● What the task requires
For the records below, report how many lines include the word "becomes". Only the number should appear.

● Data extracts

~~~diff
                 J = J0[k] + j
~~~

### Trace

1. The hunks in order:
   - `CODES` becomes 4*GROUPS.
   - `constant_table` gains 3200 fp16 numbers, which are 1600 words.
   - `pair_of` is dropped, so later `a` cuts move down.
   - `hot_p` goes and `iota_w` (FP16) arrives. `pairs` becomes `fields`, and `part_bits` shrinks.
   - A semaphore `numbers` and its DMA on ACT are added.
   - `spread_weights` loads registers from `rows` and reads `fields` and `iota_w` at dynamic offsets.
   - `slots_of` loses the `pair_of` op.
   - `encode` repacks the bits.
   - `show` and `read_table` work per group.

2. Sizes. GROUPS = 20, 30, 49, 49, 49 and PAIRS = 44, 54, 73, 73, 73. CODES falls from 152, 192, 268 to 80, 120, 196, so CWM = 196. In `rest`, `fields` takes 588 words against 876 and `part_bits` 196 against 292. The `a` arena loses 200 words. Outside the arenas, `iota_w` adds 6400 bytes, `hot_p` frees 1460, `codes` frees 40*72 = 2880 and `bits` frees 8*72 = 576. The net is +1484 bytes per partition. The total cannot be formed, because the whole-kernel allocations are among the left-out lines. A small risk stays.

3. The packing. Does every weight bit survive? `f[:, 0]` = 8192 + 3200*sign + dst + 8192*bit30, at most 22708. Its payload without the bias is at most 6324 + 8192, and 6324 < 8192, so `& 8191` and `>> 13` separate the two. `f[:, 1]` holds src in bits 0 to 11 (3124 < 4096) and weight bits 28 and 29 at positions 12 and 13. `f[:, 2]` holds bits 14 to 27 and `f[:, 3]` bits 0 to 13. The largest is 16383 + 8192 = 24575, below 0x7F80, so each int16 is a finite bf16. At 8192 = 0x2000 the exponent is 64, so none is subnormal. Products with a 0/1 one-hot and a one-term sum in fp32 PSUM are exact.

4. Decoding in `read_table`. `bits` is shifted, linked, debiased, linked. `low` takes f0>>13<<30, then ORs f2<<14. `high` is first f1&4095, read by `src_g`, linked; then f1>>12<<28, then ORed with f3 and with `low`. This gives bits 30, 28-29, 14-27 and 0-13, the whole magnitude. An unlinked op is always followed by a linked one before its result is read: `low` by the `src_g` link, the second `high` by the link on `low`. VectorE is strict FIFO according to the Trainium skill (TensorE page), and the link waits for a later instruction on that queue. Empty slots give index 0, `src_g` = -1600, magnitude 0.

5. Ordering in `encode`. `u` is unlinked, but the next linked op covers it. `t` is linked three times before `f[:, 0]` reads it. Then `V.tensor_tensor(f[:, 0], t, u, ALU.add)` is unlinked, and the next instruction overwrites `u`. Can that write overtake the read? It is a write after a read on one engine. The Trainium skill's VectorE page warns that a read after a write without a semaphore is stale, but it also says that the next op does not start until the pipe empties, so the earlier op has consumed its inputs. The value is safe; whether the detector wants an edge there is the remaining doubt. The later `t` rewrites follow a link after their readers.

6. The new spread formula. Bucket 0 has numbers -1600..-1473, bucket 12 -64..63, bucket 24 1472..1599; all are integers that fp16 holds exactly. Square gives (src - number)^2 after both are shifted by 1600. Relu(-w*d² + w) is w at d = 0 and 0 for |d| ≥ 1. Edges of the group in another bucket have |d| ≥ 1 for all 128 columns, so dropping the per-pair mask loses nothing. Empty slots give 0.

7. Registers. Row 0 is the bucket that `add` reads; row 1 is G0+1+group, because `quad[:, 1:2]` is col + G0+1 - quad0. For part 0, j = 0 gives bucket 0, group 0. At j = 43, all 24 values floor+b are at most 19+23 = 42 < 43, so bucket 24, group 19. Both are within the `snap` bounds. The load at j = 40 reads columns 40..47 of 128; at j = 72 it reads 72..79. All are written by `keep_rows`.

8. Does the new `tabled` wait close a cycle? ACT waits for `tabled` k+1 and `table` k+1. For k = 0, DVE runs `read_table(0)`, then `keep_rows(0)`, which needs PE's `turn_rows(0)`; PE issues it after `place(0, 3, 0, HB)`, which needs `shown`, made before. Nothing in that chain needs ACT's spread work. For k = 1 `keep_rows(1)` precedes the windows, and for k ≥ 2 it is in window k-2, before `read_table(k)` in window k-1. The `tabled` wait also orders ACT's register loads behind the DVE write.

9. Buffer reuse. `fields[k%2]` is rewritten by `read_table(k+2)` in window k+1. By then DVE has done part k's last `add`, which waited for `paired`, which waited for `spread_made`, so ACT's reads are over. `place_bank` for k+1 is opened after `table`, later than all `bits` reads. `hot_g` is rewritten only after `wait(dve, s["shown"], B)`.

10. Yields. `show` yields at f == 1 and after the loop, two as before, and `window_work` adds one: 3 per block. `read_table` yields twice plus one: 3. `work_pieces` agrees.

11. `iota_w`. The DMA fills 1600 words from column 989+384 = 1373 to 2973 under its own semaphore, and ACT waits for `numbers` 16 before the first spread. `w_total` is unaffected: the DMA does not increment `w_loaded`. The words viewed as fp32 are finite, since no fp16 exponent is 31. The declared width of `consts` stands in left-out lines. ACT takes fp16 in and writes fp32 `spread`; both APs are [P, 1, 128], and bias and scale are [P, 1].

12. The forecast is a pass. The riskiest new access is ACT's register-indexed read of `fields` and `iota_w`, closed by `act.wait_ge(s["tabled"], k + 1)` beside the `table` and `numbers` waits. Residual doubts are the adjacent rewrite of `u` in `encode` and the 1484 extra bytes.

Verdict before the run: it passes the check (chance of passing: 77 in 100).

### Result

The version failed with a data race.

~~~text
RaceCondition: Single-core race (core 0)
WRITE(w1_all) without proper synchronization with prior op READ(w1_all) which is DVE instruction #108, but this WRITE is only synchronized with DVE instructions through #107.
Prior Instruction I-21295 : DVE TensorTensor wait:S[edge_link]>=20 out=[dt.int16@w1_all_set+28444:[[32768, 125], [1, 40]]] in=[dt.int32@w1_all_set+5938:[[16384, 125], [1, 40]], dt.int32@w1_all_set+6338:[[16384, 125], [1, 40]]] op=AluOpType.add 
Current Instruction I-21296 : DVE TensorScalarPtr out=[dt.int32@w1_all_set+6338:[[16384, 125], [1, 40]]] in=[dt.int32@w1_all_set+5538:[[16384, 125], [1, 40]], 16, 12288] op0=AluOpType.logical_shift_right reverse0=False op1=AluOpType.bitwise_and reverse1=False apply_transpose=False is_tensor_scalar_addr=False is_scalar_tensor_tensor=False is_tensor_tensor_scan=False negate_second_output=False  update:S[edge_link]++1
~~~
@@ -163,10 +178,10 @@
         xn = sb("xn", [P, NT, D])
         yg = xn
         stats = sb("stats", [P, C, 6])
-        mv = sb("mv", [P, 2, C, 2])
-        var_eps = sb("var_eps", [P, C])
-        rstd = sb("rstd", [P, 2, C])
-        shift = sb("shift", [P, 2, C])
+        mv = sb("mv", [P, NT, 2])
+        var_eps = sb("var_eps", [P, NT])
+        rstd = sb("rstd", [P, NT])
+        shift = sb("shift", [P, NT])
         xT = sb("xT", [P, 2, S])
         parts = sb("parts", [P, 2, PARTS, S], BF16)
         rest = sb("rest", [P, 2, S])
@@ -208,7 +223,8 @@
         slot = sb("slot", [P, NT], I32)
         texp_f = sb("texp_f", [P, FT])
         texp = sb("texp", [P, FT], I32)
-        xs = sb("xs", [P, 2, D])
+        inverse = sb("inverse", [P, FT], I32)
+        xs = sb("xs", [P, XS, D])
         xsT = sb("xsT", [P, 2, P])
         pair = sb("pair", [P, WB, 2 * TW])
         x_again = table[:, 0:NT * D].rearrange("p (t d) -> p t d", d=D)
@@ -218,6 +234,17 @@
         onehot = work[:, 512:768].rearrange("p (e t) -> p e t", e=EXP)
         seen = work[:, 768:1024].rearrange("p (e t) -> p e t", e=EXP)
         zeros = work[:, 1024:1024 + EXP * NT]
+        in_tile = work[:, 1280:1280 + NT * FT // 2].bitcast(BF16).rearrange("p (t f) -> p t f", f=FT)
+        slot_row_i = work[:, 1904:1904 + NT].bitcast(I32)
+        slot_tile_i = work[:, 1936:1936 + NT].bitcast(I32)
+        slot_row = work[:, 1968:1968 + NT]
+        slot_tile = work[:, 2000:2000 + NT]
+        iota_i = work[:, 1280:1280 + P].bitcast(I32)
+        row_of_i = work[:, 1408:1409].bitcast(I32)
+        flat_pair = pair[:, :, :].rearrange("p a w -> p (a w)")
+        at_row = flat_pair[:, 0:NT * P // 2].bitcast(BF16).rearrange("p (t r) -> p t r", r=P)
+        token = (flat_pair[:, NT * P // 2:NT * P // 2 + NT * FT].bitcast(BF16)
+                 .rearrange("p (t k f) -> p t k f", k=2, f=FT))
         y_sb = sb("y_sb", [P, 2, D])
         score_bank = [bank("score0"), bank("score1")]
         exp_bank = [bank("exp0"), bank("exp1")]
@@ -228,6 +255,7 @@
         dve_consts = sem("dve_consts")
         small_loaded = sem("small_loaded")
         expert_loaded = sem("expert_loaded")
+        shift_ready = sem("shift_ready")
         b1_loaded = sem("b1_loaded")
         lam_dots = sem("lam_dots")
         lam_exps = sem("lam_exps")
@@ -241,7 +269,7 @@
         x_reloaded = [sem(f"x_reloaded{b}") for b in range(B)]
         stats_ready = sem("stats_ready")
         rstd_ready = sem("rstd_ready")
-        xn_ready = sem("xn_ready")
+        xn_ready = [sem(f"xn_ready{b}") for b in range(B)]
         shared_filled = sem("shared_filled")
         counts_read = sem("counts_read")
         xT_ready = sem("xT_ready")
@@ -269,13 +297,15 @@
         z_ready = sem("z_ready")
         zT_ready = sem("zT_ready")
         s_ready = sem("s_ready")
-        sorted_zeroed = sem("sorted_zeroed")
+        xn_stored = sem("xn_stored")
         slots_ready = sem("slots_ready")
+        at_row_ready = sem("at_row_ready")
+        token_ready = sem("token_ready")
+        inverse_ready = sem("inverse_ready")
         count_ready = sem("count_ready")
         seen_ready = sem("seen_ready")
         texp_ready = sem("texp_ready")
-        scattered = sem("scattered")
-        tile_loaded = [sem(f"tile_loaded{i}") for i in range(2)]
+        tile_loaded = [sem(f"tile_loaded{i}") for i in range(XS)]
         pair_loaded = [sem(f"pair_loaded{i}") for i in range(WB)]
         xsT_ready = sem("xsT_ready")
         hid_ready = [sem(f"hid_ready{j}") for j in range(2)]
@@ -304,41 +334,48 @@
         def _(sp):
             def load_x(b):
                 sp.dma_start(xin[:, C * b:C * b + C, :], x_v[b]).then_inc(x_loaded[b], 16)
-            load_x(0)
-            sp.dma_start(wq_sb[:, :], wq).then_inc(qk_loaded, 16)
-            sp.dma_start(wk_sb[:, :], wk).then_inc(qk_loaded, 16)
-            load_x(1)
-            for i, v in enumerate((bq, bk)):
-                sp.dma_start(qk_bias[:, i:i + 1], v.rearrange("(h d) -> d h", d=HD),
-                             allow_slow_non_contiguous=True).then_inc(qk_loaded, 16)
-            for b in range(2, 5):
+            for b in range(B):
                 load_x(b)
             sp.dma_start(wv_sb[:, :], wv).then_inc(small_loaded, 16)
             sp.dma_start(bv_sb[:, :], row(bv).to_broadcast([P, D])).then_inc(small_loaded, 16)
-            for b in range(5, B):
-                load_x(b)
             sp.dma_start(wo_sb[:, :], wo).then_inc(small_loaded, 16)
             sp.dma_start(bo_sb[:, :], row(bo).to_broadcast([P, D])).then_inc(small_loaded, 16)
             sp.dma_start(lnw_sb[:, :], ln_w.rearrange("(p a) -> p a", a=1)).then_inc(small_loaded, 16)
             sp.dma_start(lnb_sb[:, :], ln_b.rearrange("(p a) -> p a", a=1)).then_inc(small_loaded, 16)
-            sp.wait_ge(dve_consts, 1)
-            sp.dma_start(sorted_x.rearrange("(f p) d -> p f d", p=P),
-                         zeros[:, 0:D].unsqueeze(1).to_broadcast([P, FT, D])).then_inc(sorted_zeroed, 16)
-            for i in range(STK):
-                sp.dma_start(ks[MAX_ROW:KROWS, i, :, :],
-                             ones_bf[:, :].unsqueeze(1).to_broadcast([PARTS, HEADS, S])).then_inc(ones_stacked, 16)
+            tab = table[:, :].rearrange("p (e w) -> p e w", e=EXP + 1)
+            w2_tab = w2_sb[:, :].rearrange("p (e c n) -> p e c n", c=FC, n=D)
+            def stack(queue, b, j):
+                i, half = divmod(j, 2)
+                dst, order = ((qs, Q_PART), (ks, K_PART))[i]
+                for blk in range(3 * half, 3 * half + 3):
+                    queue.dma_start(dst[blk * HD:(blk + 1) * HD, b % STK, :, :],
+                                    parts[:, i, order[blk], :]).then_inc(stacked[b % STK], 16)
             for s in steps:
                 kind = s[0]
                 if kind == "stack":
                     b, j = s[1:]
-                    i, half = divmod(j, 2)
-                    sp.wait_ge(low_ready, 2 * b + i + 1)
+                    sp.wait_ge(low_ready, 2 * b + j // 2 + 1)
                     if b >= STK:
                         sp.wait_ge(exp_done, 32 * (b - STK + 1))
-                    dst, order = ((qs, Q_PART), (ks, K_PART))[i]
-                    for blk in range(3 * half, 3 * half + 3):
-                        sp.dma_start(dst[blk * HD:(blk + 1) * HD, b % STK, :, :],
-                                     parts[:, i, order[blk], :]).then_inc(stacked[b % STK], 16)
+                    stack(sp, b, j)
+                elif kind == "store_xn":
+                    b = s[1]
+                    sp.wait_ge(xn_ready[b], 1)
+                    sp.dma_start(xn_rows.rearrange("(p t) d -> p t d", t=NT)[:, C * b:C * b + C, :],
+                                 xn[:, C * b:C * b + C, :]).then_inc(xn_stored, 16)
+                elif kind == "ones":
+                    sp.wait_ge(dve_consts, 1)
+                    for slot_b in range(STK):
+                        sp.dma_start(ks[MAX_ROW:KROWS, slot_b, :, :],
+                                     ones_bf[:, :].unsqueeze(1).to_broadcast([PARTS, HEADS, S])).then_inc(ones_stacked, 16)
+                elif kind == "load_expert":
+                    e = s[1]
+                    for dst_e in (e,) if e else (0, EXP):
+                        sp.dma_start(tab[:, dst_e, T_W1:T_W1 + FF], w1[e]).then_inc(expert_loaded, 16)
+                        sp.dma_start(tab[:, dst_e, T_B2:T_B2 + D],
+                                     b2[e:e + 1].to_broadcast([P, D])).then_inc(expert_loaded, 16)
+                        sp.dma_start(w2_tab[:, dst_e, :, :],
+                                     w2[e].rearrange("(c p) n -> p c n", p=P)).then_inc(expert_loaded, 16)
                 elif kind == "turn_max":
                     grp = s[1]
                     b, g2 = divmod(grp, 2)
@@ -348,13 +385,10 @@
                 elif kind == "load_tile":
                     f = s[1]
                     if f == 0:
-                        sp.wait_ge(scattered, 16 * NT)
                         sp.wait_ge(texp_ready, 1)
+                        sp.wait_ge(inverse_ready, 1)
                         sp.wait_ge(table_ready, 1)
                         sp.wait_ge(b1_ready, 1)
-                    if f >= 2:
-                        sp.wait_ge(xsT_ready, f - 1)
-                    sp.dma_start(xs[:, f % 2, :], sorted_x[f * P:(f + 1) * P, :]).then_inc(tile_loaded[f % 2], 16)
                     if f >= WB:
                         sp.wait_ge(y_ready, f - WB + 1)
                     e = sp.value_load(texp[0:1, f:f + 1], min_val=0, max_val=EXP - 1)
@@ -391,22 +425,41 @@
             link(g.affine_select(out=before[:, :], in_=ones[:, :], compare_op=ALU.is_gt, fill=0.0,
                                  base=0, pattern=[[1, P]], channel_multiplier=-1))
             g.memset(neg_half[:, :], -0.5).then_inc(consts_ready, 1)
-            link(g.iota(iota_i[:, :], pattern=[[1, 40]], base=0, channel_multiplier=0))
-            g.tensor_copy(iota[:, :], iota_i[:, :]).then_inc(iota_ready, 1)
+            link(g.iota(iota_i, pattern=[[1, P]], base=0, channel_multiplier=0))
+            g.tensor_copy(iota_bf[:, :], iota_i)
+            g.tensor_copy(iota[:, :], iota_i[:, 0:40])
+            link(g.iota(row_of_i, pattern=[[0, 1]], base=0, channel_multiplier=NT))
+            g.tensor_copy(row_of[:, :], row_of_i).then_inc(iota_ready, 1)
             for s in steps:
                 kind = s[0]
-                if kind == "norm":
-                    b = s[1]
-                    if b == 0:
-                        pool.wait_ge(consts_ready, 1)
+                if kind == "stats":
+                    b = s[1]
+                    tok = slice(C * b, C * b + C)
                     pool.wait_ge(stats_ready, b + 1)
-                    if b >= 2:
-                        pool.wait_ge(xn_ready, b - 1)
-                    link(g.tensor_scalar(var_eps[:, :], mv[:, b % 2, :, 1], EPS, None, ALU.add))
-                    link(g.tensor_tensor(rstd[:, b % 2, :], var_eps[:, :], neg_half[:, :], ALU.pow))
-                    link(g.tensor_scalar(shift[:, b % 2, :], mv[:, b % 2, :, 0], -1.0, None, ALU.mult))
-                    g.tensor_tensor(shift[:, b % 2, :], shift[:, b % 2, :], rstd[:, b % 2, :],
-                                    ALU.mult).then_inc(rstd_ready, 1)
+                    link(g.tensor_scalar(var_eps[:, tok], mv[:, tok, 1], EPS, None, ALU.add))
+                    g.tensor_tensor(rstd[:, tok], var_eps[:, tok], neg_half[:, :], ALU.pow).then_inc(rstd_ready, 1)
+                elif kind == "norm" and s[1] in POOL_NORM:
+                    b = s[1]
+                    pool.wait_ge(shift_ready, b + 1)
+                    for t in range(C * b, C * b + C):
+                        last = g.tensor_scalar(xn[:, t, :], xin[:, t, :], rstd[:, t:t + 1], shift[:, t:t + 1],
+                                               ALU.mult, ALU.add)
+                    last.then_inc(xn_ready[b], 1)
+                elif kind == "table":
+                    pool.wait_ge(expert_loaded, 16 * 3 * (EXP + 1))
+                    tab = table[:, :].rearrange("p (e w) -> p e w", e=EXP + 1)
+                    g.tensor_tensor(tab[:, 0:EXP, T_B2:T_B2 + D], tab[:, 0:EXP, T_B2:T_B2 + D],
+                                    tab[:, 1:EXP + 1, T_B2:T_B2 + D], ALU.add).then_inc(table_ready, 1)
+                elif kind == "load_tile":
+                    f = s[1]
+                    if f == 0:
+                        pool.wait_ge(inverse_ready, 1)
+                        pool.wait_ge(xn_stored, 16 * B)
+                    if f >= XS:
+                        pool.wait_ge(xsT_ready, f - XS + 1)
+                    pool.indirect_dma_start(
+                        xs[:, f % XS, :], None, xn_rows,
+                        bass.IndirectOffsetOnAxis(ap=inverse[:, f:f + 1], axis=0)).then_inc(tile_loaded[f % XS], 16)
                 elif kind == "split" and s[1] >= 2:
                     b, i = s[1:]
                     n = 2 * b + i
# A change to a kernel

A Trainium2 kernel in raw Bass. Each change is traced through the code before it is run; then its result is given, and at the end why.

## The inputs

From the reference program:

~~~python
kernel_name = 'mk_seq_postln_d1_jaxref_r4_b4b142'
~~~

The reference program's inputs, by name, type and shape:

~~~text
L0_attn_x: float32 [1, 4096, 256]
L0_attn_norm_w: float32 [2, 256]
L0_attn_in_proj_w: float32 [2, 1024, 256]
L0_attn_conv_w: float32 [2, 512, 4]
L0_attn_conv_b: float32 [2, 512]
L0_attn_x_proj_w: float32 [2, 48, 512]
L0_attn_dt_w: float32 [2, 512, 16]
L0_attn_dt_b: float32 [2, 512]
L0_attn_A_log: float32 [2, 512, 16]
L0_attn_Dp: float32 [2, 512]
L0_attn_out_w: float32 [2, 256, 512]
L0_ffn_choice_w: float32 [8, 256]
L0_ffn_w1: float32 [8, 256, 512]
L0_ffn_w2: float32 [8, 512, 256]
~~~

● Result
2